Applications of eigenvectors

很多时候需要把已有问题转化为特征值问题。

  1. 有一个对称矩阵(有时候是对称半正定矩阵),我们想要找一个方便的基。
  2. 具体的优化问题。

Setup

Given: Collection of data points \(x_i\)

  • Age
  • Weight
  • Blood pressure
  • Heart rate

Find: Correlations between different dimensions

Simplest Model

One-dimensional subspace:

\[ \mathbf{x_i} \approx c_i \mathbf{v}, \quad \mathbf{v} \text{ unknown} \]

Equivalently:

\[ \mathbf{x_i} \approx c_i \hat{\mathbf{v}}, \quad \hat{\mathbf{v}} \text{ unknown with } ||\hat{\mathbf{v}}||_2 = 1 \]

Variational Idea

\[ \text{minimize } \sum_{i=1}^n ||\mathbf{x_i} - \text{proj}_{\hat{\mathbf{v}}} \mathbf{x_i}||_2^2\\ \text{subject to } ||\hat{\mathbf{v}}||_2 = 1 \]

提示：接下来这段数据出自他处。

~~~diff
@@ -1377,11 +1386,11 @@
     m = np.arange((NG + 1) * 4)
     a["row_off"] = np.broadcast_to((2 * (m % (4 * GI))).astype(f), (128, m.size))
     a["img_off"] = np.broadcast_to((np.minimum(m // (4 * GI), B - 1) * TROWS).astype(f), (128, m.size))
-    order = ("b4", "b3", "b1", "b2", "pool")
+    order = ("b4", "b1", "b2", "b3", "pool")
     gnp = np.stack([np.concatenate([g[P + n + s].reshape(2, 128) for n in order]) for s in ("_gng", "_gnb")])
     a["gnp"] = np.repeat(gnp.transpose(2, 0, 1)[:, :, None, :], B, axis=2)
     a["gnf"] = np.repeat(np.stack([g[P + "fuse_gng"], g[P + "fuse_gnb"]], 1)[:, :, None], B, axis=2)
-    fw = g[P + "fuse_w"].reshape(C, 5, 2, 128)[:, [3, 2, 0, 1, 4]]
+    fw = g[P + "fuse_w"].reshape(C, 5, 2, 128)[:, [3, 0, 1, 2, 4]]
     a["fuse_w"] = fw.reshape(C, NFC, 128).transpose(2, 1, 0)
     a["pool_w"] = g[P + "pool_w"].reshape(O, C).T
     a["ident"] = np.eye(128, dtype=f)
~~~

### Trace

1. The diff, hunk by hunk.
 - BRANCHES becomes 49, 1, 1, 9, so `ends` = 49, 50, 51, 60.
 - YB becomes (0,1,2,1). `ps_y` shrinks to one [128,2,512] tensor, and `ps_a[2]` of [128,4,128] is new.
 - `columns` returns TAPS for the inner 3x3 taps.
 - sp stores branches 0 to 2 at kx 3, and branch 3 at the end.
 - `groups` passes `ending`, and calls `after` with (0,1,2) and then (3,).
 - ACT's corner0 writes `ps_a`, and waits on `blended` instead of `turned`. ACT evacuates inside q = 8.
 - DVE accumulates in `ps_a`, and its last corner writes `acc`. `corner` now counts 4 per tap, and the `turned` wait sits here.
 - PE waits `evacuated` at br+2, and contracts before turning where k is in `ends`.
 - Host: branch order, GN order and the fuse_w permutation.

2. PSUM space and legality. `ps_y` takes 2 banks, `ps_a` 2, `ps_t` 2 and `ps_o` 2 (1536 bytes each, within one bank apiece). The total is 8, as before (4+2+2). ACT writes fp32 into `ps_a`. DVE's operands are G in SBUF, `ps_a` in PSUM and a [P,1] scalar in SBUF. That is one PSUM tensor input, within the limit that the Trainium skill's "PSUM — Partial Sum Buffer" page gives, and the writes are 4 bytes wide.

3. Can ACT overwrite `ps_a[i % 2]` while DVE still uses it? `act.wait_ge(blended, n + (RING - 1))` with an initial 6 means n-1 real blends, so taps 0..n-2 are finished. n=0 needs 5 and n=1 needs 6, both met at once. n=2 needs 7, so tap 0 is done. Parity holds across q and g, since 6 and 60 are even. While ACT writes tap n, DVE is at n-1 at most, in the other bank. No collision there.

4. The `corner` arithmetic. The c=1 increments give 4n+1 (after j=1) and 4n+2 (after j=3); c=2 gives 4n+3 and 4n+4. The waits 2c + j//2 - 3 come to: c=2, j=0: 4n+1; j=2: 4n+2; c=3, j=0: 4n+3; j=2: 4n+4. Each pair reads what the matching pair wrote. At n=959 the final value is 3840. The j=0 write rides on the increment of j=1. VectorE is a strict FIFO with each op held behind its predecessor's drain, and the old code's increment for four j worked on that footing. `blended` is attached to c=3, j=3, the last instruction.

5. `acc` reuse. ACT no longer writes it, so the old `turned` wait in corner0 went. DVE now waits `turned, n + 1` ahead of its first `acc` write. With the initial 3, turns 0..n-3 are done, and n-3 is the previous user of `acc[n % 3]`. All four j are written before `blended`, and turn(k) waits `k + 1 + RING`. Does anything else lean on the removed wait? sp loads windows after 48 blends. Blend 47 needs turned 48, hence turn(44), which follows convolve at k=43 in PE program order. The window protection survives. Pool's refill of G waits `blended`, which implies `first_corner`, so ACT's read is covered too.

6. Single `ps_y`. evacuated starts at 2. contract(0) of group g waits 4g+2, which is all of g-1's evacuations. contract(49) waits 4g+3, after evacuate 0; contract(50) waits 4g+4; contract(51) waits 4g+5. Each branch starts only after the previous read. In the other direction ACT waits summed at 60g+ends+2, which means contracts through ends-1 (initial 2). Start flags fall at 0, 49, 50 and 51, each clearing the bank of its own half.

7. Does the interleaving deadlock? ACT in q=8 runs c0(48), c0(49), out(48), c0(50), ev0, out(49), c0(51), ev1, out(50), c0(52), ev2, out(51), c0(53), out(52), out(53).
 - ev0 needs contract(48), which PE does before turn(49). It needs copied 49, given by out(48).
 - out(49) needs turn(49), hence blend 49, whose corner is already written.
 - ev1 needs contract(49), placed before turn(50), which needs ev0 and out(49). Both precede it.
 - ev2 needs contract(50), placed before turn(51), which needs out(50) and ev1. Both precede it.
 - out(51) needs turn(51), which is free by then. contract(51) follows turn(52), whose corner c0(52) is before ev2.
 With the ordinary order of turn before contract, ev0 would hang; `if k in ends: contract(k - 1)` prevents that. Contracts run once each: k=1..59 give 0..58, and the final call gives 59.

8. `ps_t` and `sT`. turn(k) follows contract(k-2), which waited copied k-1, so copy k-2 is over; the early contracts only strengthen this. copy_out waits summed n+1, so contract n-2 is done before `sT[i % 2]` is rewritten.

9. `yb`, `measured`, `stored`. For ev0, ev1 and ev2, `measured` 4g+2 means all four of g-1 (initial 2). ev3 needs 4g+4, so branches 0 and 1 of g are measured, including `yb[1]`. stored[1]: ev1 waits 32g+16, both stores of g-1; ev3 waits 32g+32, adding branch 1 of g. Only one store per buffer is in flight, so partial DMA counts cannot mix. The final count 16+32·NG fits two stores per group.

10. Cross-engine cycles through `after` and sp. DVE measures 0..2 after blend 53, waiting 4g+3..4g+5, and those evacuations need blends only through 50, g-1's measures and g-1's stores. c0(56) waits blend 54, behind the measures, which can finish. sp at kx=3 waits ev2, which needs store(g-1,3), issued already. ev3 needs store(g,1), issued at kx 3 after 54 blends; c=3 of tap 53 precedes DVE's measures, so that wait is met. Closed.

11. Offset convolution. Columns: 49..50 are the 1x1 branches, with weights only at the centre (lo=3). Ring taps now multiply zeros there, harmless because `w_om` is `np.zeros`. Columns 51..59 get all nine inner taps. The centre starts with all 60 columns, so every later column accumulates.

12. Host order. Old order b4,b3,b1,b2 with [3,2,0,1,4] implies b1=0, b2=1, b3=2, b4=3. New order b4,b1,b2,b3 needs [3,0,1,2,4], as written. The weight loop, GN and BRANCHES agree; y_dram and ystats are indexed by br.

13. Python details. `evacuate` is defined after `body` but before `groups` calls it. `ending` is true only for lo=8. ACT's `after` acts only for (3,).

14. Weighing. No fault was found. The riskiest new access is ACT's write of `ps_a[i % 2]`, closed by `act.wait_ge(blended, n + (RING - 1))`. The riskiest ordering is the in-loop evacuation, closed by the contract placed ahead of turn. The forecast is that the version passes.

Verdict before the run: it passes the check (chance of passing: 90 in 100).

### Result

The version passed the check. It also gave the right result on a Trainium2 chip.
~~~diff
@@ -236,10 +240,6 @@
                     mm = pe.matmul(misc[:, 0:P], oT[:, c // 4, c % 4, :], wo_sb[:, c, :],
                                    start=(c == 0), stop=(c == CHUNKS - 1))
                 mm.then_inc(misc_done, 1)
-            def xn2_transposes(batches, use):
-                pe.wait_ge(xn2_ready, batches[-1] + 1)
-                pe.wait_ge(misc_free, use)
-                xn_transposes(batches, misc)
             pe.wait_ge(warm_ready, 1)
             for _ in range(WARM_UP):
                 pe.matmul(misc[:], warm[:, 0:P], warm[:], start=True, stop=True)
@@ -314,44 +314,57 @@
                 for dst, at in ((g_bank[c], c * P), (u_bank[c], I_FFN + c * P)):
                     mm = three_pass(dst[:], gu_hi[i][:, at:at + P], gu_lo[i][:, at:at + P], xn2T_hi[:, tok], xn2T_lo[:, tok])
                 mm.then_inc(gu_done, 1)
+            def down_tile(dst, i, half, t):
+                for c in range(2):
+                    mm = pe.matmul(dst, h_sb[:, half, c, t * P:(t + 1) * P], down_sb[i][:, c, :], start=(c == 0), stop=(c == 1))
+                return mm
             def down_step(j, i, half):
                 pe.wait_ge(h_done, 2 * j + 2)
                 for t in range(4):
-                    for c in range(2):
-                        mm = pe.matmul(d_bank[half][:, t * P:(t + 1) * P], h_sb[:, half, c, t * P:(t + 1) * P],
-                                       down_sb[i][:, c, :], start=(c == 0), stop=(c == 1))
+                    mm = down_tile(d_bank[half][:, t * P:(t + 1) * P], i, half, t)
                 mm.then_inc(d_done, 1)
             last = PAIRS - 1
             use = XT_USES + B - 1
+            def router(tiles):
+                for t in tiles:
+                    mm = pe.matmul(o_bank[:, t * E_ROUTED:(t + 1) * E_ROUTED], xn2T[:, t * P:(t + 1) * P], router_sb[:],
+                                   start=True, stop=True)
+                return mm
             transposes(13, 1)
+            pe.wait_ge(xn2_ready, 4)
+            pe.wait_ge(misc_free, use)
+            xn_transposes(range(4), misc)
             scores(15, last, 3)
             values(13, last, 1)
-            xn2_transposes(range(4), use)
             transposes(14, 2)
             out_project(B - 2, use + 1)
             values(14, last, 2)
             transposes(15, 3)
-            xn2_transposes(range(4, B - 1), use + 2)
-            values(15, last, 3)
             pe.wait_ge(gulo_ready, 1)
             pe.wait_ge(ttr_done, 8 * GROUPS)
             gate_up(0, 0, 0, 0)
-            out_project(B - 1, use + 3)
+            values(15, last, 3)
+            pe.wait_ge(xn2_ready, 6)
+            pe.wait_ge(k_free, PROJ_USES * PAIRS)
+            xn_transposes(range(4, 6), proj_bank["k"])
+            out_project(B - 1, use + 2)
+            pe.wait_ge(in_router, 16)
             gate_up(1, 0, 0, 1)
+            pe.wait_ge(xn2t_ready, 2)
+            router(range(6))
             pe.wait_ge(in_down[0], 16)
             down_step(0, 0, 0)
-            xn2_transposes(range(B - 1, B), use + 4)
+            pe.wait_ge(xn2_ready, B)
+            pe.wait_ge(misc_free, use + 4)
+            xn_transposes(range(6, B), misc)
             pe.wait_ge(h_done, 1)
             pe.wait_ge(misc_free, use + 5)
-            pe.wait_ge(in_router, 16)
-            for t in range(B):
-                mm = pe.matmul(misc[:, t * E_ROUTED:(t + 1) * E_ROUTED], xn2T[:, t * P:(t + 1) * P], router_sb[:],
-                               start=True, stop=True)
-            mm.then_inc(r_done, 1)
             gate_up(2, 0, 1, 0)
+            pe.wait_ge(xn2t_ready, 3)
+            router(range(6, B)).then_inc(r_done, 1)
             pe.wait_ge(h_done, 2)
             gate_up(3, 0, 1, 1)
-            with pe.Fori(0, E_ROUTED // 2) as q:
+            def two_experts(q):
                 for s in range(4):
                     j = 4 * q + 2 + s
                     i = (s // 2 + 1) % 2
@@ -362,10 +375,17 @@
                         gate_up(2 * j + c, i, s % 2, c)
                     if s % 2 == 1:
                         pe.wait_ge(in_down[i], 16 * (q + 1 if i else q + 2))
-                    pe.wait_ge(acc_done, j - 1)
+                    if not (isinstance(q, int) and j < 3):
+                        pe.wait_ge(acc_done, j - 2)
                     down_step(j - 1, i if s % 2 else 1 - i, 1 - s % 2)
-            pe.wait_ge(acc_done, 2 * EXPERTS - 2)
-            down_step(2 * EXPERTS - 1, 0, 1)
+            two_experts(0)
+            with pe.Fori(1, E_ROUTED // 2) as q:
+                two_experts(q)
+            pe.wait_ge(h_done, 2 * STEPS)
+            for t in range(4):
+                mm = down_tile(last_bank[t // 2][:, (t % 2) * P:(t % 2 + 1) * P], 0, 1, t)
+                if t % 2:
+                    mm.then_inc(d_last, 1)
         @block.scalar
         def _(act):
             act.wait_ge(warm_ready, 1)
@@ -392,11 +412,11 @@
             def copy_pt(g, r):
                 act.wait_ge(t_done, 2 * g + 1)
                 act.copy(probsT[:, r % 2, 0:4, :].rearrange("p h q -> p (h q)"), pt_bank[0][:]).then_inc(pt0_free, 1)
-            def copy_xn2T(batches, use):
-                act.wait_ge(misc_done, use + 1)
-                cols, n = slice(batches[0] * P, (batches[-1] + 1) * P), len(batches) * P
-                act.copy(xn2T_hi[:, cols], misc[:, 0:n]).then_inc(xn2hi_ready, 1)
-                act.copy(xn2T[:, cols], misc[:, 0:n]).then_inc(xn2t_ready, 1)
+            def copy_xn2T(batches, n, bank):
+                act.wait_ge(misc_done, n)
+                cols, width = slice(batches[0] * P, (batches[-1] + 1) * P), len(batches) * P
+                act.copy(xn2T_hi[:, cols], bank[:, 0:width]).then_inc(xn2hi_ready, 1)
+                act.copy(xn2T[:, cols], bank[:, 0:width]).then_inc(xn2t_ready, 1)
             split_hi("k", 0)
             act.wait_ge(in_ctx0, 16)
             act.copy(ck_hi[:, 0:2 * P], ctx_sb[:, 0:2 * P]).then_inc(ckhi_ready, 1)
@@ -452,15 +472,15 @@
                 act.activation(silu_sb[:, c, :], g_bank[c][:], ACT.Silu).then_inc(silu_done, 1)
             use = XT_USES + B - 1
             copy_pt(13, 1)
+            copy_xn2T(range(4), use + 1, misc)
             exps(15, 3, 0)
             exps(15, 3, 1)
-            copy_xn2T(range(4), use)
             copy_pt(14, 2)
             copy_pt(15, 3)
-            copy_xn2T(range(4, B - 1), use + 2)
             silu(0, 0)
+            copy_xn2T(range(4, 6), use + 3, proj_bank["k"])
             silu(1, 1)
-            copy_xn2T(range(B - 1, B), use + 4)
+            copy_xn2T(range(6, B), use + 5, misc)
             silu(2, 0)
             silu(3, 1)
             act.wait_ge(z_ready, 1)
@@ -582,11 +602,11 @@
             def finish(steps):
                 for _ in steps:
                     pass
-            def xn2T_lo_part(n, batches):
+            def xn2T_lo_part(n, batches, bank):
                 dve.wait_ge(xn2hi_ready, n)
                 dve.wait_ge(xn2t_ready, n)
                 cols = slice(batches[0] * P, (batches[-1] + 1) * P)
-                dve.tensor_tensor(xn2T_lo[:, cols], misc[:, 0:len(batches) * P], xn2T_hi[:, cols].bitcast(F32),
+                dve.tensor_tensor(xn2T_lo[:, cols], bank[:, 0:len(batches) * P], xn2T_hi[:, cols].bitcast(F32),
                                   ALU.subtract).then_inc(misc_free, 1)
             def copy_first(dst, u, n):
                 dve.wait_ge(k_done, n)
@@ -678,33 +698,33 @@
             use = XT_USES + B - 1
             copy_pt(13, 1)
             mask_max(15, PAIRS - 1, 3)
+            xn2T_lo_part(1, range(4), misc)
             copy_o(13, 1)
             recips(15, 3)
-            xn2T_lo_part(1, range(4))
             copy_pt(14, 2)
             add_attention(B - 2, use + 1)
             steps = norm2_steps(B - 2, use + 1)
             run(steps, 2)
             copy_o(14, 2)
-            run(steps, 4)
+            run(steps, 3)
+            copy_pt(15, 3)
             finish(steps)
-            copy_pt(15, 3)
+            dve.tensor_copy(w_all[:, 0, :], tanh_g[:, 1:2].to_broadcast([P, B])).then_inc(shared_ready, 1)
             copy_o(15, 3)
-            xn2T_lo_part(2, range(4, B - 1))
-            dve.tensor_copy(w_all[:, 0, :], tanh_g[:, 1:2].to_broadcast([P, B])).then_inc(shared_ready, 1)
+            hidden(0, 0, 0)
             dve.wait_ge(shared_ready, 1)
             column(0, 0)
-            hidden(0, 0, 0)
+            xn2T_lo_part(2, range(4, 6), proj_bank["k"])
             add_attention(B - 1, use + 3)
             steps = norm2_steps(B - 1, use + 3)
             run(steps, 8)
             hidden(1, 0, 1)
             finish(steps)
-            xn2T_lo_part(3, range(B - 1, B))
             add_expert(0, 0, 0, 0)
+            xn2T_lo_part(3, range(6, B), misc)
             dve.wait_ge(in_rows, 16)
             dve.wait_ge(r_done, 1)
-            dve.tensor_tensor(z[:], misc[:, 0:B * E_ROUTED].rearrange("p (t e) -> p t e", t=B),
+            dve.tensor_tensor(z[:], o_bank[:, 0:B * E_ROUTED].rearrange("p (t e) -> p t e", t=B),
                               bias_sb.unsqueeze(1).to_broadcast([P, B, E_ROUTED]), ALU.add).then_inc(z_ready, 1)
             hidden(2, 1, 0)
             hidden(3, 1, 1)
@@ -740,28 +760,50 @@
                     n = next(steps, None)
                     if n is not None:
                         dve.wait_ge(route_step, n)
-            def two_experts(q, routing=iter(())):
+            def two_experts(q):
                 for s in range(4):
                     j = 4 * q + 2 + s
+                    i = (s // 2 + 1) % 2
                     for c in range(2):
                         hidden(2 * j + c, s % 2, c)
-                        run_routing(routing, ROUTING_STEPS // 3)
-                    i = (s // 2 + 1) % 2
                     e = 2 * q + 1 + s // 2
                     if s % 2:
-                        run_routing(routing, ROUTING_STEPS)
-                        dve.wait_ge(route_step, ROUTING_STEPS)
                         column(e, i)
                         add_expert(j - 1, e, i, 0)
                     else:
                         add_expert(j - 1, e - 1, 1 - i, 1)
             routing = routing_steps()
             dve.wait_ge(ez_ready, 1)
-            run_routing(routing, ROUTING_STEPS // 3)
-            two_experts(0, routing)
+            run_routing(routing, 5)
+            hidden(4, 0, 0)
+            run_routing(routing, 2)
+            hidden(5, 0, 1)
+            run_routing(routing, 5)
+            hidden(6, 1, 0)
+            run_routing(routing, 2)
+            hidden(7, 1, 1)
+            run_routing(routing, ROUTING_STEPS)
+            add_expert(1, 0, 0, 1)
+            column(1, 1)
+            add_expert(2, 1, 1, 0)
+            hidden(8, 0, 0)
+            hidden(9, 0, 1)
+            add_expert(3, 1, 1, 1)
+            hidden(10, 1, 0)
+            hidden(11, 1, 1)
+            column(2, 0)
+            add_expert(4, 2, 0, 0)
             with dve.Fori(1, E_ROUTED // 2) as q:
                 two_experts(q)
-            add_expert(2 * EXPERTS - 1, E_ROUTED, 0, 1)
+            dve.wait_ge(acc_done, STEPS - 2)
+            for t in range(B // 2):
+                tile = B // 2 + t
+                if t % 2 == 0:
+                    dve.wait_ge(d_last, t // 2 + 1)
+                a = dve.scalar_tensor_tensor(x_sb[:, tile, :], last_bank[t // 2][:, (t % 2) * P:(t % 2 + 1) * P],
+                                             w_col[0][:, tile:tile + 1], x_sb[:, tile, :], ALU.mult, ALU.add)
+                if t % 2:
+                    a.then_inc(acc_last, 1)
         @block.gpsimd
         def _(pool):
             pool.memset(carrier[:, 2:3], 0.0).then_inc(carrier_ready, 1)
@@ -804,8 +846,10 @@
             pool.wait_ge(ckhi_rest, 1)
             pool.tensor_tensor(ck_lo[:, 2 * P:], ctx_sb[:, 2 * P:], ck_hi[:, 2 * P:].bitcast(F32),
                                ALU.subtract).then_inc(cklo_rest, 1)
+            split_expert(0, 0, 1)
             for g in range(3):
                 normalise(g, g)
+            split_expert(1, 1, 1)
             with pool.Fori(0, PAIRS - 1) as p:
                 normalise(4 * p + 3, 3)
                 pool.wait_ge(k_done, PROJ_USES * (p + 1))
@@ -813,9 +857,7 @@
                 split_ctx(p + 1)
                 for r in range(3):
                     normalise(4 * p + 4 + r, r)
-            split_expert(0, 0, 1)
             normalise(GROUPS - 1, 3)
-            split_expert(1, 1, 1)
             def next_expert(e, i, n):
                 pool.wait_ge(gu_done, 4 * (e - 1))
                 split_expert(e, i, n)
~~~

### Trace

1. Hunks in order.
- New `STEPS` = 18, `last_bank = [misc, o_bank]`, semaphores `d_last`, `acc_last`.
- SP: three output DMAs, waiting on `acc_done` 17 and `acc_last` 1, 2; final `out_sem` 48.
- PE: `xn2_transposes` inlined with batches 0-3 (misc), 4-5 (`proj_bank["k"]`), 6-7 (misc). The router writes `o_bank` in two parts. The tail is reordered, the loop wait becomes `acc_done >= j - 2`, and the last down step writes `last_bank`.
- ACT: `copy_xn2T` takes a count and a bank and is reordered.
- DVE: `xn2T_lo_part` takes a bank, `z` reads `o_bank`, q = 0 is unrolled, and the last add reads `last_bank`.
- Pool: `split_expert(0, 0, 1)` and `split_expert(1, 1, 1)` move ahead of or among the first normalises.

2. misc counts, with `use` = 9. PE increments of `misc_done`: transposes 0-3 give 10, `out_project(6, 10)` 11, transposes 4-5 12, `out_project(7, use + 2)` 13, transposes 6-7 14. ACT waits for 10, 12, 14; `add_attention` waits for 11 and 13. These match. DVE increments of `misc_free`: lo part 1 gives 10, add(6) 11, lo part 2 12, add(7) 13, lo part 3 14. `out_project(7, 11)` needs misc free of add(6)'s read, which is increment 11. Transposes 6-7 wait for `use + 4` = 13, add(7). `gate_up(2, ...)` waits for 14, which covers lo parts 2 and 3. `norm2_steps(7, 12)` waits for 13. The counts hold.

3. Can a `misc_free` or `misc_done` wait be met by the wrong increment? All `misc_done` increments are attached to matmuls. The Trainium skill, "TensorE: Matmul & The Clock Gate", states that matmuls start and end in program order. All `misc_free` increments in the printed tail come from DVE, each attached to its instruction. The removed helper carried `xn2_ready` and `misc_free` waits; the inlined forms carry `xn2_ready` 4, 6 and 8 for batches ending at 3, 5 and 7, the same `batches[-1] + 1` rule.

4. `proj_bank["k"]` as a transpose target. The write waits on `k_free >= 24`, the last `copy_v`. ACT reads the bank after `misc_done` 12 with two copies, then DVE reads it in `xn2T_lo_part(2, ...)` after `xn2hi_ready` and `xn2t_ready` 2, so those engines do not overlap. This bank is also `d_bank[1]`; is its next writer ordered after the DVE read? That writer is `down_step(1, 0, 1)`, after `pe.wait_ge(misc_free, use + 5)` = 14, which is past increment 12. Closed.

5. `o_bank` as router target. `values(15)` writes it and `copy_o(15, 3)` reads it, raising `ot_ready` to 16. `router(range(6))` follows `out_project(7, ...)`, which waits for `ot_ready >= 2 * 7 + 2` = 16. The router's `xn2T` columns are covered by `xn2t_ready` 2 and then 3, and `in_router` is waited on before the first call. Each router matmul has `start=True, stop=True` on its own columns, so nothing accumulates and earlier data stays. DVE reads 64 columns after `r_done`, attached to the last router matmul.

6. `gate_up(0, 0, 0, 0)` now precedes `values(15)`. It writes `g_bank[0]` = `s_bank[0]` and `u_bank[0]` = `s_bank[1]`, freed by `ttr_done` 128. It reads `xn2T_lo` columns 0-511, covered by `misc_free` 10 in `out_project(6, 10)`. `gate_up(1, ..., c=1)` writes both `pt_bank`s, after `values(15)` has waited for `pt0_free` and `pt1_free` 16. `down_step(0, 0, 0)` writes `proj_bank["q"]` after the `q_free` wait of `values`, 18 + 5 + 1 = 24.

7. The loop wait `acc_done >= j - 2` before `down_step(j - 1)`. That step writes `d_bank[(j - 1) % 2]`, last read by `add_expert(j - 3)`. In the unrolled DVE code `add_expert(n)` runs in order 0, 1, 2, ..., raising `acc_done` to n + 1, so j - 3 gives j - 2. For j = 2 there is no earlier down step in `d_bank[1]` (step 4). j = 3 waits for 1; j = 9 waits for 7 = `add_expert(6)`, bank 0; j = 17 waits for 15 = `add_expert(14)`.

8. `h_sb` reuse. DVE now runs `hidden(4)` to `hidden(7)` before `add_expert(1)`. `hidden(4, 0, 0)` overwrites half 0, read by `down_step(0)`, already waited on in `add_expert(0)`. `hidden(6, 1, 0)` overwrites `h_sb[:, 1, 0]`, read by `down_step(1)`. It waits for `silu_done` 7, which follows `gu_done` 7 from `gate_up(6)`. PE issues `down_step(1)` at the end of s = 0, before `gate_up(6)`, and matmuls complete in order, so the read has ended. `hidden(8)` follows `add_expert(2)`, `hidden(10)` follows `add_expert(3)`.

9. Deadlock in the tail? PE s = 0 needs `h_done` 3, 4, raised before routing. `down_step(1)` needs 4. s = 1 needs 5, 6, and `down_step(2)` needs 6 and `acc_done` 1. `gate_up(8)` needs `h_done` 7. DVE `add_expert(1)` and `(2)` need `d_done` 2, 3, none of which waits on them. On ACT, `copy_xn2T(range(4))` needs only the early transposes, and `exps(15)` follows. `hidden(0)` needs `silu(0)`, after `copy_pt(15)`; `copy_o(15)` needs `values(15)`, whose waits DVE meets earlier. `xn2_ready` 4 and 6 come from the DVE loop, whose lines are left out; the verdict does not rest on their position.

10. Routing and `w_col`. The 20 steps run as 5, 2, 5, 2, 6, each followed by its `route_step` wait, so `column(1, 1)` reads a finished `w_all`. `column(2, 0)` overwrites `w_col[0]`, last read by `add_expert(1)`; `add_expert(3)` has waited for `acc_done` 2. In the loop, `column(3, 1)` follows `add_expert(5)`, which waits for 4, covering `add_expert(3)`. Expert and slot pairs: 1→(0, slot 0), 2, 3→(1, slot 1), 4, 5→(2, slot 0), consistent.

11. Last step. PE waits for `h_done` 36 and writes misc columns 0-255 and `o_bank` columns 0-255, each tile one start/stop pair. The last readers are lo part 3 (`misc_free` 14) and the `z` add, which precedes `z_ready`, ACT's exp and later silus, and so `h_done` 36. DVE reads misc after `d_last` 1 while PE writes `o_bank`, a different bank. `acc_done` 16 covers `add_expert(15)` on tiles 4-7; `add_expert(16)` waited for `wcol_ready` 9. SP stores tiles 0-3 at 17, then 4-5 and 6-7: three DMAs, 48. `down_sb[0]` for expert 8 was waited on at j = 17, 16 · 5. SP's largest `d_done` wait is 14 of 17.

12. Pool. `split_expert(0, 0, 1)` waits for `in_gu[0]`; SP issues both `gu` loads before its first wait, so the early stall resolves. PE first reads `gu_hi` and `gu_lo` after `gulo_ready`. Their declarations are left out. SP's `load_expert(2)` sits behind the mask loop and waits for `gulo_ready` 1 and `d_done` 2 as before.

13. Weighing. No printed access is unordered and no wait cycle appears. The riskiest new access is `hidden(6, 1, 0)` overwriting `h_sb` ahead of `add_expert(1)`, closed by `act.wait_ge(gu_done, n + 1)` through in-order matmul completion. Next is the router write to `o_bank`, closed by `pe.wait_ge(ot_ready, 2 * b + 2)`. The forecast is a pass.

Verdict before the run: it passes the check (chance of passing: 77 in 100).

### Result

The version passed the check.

What does the constraint do?

  • Does not affect optimal \(\hat{\mathbf{v}}\).
  • Removes scaling ambiguity.
Geometric Interpretation

Review from Last Lecture

\[ \begin{aligned} &\min_{c_i} \sum_i ||\mathbf{x_i} - c_i \hat{\mathbf{v}}||_2^2 \\&\xRightarrow {c_i = \mathbf{x_i}\cdot \hat{\mathbf{v}}} \sum_i ||\mathbf{x_i} - (\mathbf{x_i}\cdot \hat{\mathbf{v}}) \hat{\mathbf{v}}||_2^2\\ &= \sum_i ||\mathbf{x_i}||_2^2 - 2 \sum_i (\mathbf{x_i}\cdot \hat{\mathbf{v}})^2 + \sum_i (\mathbf{x_i}\cdot \hat{\mathbf{v}})^2\\ &= \sum_i ||\mathbf{x_i}||_2^2 - \sum_i (\mathbf{x_i}\cdot \hat{\mathbf{v}})^2\\ &= \text{const.} - \sum_i (\mathbf{x_i}\cdot \hat{\mathbf{v}})^2\\ &= \text{const.} - ||X^T \hat{\mathbf{v}}||_2^2 \\ &= \text{const.} - \hat{\mathbf{v}}^T X X^T \hat{\mathbf{v}}, \end{aligned} \]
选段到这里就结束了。